[Stored records]
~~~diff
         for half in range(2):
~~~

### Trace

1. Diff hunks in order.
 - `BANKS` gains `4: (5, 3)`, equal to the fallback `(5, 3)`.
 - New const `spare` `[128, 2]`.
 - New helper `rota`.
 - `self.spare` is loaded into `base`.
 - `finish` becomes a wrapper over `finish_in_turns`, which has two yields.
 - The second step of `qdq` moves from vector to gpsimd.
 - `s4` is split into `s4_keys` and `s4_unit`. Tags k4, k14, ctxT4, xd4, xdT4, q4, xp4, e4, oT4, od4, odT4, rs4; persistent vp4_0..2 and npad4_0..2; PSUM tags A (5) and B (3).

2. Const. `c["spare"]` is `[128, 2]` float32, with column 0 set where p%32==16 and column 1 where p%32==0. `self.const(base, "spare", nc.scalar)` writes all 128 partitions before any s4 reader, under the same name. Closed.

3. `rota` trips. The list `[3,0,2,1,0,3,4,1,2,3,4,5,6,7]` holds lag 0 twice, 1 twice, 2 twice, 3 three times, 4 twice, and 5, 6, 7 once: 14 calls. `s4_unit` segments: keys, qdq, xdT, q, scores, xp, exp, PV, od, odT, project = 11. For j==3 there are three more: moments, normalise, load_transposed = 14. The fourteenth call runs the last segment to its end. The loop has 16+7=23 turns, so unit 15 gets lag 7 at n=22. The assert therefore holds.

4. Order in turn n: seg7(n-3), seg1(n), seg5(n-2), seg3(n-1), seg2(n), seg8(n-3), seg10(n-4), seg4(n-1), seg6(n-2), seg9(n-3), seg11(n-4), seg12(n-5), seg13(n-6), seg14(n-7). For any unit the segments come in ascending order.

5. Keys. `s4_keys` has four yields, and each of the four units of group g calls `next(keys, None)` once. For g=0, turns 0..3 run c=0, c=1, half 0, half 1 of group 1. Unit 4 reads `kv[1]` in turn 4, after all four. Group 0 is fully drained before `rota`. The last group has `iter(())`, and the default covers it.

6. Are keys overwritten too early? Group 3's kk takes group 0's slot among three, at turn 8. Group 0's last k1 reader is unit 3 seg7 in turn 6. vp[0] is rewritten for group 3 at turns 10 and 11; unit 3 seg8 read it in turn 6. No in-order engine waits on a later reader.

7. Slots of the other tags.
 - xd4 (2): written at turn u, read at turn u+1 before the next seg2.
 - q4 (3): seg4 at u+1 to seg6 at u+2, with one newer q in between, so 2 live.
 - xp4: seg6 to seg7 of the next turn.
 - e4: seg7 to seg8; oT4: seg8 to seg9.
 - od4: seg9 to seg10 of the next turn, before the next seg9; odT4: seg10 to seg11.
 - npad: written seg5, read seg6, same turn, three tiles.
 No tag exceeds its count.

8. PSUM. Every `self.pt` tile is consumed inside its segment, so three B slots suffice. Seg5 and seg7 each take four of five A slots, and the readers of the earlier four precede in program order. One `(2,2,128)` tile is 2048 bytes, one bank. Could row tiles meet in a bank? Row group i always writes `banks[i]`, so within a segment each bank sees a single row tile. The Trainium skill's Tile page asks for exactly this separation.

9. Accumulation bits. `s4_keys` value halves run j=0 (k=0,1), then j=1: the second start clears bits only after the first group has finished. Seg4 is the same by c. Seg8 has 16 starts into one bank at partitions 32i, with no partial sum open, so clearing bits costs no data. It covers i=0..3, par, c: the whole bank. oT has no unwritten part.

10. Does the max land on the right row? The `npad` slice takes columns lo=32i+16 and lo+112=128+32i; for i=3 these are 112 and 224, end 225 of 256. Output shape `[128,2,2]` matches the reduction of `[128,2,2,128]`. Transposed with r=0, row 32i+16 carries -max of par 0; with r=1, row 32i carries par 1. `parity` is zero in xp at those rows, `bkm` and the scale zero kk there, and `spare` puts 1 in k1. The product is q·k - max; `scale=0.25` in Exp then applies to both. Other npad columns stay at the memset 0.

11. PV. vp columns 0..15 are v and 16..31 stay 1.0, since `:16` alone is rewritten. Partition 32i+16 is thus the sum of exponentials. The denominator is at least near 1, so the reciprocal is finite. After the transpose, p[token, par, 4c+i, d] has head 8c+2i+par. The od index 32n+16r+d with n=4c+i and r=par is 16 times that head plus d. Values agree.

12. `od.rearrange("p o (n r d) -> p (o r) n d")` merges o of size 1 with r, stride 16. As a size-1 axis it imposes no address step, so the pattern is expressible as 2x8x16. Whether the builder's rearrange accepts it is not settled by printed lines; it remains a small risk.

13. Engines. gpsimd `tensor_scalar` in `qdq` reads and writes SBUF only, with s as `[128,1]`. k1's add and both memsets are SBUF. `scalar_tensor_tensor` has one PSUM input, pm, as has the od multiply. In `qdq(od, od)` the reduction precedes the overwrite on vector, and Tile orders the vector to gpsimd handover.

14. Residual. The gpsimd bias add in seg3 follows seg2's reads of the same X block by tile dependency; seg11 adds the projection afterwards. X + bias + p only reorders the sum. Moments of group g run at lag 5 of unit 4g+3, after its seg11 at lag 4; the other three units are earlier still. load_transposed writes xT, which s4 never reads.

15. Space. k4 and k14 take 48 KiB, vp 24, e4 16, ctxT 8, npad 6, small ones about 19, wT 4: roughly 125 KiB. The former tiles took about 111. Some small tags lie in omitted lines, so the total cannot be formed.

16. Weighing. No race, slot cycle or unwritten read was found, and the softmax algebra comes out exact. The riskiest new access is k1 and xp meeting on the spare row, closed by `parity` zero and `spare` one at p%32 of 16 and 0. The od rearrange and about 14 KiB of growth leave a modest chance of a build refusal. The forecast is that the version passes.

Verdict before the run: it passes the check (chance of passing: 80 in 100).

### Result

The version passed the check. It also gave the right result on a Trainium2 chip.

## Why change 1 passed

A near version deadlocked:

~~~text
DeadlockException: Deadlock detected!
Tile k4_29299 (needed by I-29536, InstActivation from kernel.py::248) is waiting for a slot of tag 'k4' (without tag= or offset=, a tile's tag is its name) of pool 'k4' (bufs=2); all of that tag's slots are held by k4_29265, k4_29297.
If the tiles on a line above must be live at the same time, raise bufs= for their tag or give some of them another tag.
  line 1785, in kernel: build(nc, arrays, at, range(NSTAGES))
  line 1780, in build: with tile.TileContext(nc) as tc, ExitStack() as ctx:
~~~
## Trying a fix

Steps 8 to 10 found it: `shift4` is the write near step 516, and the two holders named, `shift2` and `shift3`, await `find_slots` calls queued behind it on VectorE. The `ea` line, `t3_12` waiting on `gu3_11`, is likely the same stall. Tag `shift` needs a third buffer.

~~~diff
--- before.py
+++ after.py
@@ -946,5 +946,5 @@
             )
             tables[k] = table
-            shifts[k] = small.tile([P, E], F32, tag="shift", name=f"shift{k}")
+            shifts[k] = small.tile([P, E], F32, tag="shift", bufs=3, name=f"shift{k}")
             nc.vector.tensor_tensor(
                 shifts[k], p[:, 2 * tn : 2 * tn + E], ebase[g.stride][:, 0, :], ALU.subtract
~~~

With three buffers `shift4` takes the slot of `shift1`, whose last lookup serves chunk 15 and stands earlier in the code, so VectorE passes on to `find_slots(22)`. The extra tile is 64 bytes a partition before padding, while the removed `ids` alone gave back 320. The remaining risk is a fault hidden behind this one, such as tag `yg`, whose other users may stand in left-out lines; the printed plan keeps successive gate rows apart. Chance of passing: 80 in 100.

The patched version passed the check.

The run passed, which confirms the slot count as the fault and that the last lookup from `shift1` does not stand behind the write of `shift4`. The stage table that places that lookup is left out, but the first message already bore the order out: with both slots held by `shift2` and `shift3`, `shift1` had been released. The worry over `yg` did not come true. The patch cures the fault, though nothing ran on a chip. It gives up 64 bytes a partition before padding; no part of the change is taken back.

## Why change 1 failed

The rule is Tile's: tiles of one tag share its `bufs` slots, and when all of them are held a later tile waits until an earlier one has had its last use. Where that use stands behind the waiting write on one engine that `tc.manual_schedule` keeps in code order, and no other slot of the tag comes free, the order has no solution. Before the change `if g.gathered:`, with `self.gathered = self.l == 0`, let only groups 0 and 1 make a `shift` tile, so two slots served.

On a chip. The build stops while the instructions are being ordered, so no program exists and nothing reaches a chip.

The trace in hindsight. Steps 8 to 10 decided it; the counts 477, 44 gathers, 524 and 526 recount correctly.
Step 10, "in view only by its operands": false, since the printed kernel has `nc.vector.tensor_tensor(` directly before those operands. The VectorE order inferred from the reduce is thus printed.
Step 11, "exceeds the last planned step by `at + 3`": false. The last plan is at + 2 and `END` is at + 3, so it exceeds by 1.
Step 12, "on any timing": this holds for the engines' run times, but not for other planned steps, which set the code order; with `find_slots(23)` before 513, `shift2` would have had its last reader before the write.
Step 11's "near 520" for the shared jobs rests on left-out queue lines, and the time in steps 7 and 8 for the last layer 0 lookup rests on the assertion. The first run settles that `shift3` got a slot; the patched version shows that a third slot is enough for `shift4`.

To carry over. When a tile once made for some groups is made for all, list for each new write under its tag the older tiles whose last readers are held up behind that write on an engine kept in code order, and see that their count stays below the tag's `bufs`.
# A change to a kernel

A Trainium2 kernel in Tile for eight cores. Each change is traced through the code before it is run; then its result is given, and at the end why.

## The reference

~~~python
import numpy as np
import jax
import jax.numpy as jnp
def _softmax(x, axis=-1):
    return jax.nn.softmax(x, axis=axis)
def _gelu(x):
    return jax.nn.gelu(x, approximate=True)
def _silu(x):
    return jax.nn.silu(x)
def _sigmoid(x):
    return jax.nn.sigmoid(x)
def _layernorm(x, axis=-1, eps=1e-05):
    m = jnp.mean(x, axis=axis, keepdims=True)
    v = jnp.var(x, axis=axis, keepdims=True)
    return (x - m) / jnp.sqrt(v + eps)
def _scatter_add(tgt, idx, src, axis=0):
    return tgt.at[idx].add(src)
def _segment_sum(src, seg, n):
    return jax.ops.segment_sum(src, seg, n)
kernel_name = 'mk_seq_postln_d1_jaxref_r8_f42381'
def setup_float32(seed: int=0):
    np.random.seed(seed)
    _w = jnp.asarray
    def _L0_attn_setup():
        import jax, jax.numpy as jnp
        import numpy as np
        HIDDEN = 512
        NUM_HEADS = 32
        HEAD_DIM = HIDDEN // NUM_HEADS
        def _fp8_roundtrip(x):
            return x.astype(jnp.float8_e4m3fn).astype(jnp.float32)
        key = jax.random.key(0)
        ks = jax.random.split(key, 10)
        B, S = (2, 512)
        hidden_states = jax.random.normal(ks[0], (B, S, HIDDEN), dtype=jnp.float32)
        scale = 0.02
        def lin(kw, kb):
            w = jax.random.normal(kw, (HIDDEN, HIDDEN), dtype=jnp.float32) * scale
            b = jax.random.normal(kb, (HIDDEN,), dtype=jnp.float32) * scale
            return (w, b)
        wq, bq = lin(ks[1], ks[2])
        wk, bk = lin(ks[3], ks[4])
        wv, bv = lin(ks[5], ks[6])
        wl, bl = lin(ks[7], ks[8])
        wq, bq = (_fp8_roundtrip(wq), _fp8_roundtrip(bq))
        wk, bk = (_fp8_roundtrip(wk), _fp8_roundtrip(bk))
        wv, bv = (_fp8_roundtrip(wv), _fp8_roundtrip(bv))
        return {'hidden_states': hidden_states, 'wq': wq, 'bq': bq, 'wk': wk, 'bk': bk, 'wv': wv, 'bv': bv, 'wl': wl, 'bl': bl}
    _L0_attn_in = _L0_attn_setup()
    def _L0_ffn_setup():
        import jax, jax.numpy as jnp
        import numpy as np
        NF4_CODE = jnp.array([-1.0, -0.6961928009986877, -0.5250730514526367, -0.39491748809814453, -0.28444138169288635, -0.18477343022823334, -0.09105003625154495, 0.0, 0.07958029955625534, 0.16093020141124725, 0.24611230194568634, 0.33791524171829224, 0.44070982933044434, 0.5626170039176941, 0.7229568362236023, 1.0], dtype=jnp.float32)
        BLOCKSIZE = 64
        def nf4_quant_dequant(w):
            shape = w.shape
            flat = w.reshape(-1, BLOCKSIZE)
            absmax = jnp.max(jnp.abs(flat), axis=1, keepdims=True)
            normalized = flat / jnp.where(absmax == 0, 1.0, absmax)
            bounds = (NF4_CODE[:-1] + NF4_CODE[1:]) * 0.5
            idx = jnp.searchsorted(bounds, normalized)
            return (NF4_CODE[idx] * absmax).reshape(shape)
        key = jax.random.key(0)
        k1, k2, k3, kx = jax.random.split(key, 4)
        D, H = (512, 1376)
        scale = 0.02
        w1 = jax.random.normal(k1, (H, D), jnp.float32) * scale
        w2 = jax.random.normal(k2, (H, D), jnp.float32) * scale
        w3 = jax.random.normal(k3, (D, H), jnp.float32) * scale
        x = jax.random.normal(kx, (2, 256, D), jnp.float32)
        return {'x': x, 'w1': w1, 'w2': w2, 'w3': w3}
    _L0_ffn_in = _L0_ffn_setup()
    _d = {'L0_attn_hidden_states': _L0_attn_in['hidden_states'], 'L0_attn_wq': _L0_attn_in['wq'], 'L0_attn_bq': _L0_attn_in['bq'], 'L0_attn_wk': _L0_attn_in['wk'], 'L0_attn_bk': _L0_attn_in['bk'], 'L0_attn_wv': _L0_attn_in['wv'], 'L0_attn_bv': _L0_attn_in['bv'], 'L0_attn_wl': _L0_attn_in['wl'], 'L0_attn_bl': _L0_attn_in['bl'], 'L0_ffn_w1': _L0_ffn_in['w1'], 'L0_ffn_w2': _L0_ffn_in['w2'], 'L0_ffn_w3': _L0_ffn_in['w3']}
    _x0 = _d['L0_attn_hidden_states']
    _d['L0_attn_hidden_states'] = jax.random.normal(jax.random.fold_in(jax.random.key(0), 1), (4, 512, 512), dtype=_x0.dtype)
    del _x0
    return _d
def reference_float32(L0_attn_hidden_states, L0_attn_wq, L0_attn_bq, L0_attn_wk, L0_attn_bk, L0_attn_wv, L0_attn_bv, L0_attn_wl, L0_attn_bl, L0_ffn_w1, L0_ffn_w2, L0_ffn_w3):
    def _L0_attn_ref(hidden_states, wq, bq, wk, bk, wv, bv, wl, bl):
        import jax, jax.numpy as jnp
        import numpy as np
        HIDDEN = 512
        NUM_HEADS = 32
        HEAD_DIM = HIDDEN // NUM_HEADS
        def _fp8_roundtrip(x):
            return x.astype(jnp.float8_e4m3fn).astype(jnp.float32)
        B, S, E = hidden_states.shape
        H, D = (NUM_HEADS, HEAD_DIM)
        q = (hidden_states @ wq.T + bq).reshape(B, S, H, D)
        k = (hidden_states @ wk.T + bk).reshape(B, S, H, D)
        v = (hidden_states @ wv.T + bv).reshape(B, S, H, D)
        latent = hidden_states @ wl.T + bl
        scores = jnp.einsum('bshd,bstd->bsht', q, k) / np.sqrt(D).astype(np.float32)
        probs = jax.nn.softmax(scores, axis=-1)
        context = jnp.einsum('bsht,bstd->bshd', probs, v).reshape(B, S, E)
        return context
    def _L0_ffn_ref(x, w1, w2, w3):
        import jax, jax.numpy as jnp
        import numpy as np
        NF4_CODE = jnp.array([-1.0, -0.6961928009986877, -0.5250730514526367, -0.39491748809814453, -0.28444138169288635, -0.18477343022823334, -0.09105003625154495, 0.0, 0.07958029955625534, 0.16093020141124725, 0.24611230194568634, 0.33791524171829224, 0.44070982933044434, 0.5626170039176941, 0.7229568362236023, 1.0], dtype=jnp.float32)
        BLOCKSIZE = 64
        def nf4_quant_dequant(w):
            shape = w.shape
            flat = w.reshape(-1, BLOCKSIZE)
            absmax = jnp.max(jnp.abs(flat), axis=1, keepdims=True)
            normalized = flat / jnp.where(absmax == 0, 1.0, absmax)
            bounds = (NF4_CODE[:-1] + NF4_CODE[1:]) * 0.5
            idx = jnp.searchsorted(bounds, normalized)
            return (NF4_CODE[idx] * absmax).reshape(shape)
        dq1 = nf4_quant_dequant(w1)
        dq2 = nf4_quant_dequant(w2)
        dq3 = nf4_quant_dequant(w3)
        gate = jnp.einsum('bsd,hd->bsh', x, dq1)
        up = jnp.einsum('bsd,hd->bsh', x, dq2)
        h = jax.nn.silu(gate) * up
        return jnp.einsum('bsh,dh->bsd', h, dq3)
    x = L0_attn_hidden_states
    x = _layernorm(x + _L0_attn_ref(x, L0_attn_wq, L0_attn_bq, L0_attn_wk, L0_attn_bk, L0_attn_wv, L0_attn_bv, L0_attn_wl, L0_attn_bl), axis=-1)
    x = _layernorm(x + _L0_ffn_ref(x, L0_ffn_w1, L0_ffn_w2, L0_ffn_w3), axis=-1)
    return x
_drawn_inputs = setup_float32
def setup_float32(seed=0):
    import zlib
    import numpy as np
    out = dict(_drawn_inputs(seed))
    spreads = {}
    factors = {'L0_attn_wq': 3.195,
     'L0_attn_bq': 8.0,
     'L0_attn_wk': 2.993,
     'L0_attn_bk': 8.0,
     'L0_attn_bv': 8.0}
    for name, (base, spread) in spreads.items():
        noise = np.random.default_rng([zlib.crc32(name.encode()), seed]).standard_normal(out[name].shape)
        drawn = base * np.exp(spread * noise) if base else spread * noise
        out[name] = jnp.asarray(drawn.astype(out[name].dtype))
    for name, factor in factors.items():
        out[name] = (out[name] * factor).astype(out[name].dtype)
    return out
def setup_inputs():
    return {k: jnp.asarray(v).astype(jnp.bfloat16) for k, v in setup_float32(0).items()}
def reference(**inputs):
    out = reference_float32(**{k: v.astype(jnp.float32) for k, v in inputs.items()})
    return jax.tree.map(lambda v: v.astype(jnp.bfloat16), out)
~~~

[Exercise details]
Above this instruction are the records; retype exactly the lines from the one containing "has two yields." up to and including the one containing "(5) and B (3).".

[Reply to the task]
 - `finish` becomes a wrapper over `finish_in_turns`, which has two yields.
 - The second step of `qdq` moves from vector to gpsimd.
 - `s4` is split into `s4_keys` and `s4_unit`. Tags k4, k14, ctxT4, xd4, xdT4, q4, xp4, e4, oT4, od4, odT4, rs4; persistent vp4_0..2 and npad4_0..2; PSUM tags A (5) and B (3).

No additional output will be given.